Lines containing "some" should be pulled from the material below.

- - - -

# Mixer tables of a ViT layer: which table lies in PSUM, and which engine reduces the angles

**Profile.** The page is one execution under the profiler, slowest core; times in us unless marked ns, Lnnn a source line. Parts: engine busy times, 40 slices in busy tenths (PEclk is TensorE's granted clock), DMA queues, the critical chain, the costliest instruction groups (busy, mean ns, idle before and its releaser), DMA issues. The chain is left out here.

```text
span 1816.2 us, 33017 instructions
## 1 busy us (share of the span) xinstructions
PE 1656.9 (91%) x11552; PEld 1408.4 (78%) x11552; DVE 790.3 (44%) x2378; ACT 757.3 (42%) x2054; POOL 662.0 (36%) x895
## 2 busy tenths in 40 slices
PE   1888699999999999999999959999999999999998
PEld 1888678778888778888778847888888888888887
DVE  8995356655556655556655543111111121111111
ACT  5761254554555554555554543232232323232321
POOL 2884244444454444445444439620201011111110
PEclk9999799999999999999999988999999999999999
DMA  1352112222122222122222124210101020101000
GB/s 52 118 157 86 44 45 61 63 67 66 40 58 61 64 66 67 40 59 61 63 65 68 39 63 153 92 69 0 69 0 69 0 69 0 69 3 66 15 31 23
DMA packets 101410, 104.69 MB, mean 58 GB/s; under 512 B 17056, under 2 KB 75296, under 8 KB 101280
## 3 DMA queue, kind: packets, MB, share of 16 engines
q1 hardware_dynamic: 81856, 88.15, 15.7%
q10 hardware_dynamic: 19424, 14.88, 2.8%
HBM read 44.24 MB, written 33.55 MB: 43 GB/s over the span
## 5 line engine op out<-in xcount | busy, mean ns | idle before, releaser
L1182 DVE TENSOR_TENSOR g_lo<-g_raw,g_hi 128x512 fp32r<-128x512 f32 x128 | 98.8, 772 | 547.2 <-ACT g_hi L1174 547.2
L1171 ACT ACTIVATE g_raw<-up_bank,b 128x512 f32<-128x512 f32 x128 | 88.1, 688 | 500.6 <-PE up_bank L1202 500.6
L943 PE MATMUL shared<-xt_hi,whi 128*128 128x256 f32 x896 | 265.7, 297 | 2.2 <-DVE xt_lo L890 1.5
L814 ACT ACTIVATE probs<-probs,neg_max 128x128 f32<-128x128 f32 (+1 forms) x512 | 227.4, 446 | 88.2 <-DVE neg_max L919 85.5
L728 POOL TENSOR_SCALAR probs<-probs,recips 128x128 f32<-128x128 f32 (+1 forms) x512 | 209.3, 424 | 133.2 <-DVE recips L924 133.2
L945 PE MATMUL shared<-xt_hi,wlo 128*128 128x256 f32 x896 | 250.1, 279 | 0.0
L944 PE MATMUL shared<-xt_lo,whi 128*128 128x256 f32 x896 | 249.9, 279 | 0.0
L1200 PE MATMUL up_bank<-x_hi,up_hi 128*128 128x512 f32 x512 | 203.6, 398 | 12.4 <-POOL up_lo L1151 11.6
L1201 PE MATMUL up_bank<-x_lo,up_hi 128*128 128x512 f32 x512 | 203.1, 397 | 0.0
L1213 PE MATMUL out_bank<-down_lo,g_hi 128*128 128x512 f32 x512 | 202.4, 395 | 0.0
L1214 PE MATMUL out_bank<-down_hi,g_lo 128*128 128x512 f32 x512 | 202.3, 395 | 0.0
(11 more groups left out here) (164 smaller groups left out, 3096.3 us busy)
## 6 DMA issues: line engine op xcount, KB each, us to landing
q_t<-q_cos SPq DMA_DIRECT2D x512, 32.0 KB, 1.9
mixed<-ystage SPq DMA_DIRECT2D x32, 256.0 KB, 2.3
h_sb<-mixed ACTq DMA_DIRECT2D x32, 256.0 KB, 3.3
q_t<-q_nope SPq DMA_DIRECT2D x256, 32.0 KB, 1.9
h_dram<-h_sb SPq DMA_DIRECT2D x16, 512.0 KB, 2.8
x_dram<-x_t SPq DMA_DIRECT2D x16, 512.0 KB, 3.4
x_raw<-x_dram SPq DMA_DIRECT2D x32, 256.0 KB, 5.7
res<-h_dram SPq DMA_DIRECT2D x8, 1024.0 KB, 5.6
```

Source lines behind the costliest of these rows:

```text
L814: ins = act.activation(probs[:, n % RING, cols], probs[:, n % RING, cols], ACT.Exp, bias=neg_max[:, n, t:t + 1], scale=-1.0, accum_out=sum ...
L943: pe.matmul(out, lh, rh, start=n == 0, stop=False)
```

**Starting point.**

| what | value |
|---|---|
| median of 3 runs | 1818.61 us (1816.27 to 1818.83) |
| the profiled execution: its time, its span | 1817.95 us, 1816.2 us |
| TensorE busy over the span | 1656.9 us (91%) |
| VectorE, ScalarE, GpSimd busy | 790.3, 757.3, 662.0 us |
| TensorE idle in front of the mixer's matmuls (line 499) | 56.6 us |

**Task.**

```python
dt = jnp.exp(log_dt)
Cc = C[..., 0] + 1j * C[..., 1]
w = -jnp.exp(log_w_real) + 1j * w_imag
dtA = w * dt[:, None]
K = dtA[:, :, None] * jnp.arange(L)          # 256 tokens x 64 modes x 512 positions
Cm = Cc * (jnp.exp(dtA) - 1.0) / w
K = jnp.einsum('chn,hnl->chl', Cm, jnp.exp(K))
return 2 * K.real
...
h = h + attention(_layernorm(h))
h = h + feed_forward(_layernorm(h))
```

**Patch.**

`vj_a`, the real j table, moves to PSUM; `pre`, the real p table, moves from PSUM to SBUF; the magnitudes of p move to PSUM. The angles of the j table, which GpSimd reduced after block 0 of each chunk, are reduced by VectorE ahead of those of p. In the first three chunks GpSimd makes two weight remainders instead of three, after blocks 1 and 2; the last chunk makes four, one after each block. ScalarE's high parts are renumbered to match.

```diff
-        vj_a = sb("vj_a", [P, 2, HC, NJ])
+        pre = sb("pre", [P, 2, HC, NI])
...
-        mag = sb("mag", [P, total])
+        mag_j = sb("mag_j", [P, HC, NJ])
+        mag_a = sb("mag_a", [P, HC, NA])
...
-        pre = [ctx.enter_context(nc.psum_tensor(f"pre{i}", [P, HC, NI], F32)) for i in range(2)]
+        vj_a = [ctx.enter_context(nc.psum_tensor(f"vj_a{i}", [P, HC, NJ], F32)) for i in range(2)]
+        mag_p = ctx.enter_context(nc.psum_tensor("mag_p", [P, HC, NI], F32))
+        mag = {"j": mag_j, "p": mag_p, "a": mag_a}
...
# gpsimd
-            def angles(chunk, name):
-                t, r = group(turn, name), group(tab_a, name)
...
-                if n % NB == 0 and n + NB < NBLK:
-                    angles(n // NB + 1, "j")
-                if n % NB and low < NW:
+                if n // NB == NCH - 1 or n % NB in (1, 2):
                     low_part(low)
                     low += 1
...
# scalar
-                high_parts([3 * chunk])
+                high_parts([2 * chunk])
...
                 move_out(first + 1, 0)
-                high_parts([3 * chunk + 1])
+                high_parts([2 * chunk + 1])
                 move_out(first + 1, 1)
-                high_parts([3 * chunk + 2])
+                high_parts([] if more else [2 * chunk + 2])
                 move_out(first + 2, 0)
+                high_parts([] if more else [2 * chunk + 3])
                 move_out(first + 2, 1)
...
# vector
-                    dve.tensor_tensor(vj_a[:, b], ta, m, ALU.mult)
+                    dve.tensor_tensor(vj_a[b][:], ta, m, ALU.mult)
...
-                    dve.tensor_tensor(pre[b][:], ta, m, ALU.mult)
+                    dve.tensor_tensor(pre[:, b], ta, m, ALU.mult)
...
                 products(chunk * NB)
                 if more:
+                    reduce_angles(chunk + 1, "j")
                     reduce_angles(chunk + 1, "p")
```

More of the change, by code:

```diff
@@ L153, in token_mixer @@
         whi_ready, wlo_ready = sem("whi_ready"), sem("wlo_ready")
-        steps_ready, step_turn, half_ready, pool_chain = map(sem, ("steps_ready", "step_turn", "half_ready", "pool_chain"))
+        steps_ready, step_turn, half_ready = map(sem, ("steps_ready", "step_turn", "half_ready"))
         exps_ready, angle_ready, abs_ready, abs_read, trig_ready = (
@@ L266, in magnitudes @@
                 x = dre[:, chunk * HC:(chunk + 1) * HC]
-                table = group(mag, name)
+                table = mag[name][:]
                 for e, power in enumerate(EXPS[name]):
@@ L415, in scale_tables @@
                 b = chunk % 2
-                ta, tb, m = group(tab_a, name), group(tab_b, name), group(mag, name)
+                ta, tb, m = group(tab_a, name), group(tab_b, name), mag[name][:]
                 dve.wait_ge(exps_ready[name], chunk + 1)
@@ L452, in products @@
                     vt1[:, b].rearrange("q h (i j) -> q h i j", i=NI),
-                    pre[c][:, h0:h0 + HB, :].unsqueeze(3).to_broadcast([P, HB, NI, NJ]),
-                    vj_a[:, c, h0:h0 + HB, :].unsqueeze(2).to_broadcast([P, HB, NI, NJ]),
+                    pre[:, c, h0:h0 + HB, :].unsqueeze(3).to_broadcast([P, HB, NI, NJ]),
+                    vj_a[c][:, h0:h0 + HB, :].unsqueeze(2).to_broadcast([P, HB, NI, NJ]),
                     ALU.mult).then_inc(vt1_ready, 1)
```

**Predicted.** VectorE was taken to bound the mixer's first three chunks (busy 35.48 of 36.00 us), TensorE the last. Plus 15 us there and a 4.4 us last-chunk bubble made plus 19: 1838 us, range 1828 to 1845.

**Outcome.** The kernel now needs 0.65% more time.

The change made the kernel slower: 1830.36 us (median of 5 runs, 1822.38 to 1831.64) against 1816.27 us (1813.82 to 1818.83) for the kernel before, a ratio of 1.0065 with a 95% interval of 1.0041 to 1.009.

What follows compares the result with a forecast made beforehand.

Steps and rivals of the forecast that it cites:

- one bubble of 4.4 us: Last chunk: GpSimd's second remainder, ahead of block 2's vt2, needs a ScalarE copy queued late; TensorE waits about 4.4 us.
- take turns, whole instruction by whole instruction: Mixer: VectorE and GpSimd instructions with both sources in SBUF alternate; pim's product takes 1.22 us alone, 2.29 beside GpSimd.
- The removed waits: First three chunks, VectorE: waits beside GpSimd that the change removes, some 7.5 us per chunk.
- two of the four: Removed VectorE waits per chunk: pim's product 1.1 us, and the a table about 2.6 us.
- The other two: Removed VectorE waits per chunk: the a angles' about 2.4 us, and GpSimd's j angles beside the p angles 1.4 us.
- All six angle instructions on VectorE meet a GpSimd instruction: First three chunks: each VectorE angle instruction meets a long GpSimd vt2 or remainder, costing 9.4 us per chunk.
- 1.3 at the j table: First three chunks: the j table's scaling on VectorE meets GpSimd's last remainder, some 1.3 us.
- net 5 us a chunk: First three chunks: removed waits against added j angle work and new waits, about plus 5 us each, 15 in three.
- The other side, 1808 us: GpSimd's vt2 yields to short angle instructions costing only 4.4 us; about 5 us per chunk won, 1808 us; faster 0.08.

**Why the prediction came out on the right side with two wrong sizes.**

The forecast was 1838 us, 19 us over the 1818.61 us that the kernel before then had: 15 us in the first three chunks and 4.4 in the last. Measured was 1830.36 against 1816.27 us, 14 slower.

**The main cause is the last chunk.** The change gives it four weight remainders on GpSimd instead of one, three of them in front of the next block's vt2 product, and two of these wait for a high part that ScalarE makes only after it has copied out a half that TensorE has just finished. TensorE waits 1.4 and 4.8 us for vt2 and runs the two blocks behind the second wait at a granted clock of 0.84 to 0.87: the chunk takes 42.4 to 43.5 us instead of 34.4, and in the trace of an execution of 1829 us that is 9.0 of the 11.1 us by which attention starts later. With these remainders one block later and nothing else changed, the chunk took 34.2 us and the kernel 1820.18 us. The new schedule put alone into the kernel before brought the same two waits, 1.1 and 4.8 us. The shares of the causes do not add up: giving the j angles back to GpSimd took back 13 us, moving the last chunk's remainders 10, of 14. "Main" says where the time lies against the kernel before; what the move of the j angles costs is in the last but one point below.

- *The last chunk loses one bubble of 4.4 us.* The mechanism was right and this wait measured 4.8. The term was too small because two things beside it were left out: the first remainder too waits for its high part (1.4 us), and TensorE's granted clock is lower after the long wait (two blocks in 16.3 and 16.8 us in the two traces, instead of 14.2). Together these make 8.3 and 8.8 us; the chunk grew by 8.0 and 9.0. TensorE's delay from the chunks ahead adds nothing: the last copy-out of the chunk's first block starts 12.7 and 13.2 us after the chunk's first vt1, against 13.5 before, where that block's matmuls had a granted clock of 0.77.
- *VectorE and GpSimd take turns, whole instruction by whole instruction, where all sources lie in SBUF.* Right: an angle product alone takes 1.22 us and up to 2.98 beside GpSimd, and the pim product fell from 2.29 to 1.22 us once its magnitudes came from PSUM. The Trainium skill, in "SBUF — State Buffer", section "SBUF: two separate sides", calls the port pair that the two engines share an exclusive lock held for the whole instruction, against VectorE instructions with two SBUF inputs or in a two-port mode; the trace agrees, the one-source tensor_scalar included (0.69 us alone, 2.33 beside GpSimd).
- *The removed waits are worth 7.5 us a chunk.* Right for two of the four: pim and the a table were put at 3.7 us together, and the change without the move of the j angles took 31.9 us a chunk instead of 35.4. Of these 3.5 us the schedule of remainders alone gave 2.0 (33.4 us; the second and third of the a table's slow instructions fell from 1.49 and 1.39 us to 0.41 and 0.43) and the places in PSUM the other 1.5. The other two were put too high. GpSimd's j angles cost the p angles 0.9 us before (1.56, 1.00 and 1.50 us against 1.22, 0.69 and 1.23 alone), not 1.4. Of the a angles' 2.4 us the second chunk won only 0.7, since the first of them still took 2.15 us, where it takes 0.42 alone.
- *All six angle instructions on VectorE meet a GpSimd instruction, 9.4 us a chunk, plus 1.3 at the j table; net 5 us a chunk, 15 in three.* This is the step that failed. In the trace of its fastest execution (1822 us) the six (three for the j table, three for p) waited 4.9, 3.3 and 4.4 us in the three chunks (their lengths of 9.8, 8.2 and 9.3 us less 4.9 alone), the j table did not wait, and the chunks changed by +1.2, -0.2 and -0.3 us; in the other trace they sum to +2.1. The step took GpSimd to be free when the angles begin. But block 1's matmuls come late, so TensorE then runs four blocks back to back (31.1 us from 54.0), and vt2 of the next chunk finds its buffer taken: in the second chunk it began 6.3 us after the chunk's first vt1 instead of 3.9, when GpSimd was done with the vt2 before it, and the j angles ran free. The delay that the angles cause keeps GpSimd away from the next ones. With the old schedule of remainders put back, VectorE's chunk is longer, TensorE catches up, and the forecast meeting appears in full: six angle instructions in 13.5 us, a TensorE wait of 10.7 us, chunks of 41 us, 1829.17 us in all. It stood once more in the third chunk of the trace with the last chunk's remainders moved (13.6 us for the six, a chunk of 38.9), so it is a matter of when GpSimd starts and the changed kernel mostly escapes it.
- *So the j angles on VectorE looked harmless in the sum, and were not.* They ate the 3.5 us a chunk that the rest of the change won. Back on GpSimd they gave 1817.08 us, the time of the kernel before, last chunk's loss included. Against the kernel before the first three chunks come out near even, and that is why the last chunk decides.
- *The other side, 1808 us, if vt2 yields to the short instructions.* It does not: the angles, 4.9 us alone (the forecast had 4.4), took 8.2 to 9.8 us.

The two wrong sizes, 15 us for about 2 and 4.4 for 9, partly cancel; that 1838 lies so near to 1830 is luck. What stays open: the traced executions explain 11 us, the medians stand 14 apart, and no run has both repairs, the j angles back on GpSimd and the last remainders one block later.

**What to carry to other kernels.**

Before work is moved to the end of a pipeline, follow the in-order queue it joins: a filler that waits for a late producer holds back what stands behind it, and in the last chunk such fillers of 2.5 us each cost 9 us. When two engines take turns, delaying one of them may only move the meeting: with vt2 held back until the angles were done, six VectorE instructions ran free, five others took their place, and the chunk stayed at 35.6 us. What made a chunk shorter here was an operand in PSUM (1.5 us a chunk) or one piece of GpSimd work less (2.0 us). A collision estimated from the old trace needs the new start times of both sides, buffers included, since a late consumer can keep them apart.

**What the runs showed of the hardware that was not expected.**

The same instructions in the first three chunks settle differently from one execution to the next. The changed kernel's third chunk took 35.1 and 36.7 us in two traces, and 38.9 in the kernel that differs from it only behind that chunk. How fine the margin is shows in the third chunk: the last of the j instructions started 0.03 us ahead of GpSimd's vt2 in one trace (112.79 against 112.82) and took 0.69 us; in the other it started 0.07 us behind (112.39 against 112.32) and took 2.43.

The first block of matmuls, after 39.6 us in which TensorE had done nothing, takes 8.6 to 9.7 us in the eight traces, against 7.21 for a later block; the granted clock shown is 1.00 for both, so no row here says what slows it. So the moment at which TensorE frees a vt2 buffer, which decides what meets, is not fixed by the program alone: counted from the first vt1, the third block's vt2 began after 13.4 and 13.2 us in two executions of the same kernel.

- - - -

__Exercise response__:
- The removed waits: First three chunks, VectorE: waits beside GpSimd that the change removes, some 7.5 us per chunk.
- 1.3 at the j table: First three chunks: the j table's scaling on VectorE meets GpSimd's last remainder, some 1.3 us.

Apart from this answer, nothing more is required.